The best and worst 10 personas in Zheng et al. (2023). None of the personas led to better model performance consistently.

Still, role prompting can help. Zheng et al. found that peronas can lead to a small performance gain, as long as they are relevant to the task. Audience-specific personas (you are talking to a …) did significantly better than speaker-specific ones (you are a …). So, when you have a software question, you might consider telling the LLM it’s talking to a software engineer; when you have a legal question, it might be helpful to say it’s talking to a laywer. However, remember the effect was small and not consistent across models. Finally, Zheng et al. observed that for most questions, there was at least one persona in their set that led to a significant increase in accuracy, but this ideal persona wasn’t always obvious and therefore hard to predict.

Few-shot Prompting #

Tip: Give some examples of optimal responses.

The prompts that we’ve discussed so far are all zero-shot prompts. This means they provide the LLM with a question or instruction without any accompanying examples. In contrast, few-shot prompts include one or more examples that illustrate both the task and its solution. Such examples often help the model produce more accurate and consistent responses, and they can also enable it to handle more complex tasks that it might not interpret correctly from instructions alone.

Of course, not all examples are created equally. As the prompting guide by Anthropic, the developers of Claude, points out, the best examples are:

relevant: they must reflect actual use cases.
diverse: they cover a variety of cases, including edge cases.
clear: they are set apart form the rest of the prompt, for example by wrapping them in <example> tags.

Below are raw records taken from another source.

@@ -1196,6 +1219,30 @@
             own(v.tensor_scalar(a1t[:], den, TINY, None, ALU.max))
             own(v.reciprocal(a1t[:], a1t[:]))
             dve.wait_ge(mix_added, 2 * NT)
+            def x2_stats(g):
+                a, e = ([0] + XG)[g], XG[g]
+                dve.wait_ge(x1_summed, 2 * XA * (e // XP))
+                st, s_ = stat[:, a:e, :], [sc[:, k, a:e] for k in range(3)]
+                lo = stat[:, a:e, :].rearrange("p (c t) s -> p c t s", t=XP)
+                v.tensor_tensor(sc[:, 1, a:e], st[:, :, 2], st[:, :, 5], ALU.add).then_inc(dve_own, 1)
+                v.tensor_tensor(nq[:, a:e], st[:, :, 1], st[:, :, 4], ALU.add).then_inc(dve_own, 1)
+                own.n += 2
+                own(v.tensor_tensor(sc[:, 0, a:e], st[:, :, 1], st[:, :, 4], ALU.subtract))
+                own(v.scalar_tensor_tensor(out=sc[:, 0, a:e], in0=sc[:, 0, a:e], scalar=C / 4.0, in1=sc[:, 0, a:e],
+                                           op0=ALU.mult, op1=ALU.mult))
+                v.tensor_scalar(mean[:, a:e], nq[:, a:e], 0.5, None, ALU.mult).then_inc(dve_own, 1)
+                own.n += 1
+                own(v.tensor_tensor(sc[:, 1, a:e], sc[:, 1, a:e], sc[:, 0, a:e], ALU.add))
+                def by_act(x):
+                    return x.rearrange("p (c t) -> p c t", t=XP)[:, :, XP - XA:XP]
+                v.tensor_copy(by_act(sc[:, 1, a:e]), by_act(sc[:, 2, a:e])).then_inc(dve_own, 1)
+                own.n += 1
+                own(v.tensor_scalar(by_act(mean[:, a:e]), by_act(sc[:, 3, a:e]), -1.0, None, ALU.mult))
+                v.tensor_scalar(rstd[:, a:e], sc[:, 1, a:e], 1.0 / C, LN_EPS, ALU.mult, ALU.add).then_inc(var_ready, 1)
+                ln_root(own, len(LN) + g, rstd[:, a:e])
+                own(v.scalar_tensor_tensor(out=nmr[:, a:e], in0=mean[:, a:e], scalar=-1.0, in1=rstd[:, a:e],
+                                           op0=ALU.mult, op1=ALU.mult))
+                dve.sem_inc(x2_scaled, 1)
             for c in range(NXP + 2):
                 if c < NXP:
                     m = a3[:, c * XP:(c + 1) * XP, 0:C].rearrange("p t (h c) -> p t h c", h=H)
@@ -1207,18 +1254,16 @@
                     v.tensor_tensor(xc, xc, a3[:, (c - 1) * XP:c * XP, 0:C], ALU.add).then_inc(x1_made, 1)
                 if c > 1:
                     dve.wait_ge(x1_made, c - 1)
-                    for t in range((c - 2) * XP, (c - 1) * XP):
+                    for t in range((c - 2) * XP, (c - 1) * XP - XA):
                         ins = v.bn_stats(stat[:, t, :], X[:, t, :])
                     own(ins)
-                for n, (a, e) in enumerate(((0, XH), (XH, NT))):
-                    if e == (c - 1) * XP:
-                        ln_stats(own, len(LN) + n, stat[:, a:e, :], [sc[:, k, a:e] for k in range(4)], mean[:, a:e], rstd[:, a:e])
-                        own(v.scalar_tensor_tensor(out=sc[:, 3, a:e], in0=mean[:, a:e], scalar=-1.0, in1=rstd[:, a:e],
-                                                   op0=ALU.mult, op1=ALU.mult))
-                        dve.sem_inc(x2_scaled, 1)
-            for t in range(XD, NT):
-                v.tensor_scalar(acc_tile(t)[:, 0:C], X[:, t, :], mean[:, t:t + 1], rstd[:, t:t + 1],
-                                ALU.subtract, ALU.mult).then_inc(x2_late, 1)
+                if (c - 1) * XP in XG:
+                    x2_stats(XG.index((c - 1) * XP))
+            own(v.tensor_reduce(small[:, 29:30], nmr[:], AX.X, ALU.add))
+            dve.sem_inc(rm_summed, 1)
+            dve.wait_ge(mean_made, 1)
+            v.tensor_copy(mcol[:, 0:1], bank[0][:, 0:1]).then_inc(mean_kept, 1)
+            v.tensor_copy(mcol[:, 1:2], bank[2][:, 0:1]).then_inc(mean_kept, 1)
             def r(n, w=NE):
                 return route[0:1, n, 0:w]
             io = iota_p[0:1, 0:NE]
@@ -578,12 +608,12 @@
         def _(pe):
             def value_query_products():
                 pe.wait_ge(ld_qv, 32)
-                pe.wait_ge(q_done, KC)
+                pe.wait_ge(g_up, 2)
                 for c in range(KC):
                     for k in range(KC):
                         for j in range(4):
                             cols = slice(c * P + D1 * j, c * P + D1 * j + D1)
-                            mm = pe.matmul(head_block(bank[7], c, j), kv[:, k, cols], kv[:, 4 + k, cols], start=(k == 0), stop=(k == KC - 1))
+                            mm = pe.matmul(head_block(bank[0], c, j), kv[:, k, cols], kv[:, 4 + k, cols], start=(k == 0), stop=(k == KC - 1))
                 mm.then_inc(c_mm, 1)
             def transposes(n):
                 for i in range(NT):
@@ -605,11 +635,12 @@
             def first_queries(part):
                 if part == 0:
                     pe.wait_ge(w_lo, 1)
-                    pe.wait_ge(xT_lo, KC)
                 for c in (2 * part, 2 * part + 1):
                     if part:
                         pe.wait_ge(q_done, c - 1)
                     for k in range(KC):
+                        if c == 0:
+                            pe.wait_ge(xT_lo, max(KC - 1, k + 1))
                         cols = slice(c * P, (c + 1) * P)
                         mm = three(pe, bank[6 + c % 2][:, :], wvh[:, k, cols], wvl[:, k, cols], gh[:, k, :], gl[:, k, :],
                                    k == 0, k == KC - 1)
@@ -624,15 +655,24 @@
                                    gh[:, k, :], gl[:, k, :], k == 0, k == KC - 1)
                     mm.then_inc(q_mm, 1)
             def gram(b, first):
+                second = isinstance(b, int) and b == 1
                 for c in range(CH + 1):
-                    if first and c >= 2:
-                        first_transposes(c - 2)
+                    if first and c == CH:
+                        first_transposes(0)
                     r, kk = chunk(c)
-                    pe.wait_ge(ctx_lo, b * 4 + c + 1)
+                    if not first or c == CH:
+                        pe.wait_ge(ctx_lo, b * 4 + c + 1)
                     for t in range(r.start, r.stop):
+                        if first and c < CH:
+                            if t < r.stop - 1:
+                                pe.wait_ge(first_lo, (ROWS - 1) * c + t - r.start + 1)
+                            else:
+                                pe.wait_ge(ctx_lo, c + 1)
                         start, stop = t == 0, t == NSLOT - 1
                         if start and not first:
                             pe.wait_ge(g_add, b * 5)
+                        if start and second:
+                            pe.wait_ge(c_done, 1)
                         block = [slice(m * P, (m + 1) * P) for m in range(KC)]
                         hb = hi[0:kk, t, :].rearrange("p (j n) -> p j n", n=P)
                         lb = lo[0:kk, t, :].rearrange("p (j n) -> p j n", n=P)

In a detailed study of few-shot prompting, Min et al. 2022 found that even incorrect (but relevant) examples can give the model helpful information about the range and format of possible answers!

Since the advent of LLMs, social media have been alive with screenshots of seemingly simple instructions that LLMs struggle with. One by now classic example is counting the number of r’s in a word like strawberry or cranberry. Indeed, if we ask GPT-4o how many r’s there are in cranberry, it often (but not always) answers two instead of three. This is one case where few-shot prompting helps: if you give a few examples of correct answers, GPT-4o is far more likely to answer correctly. Note also that its response follows the structure of the examples in the prompt.

Few-shot prompts help LLMs solve tasks they might struggle with otherwise.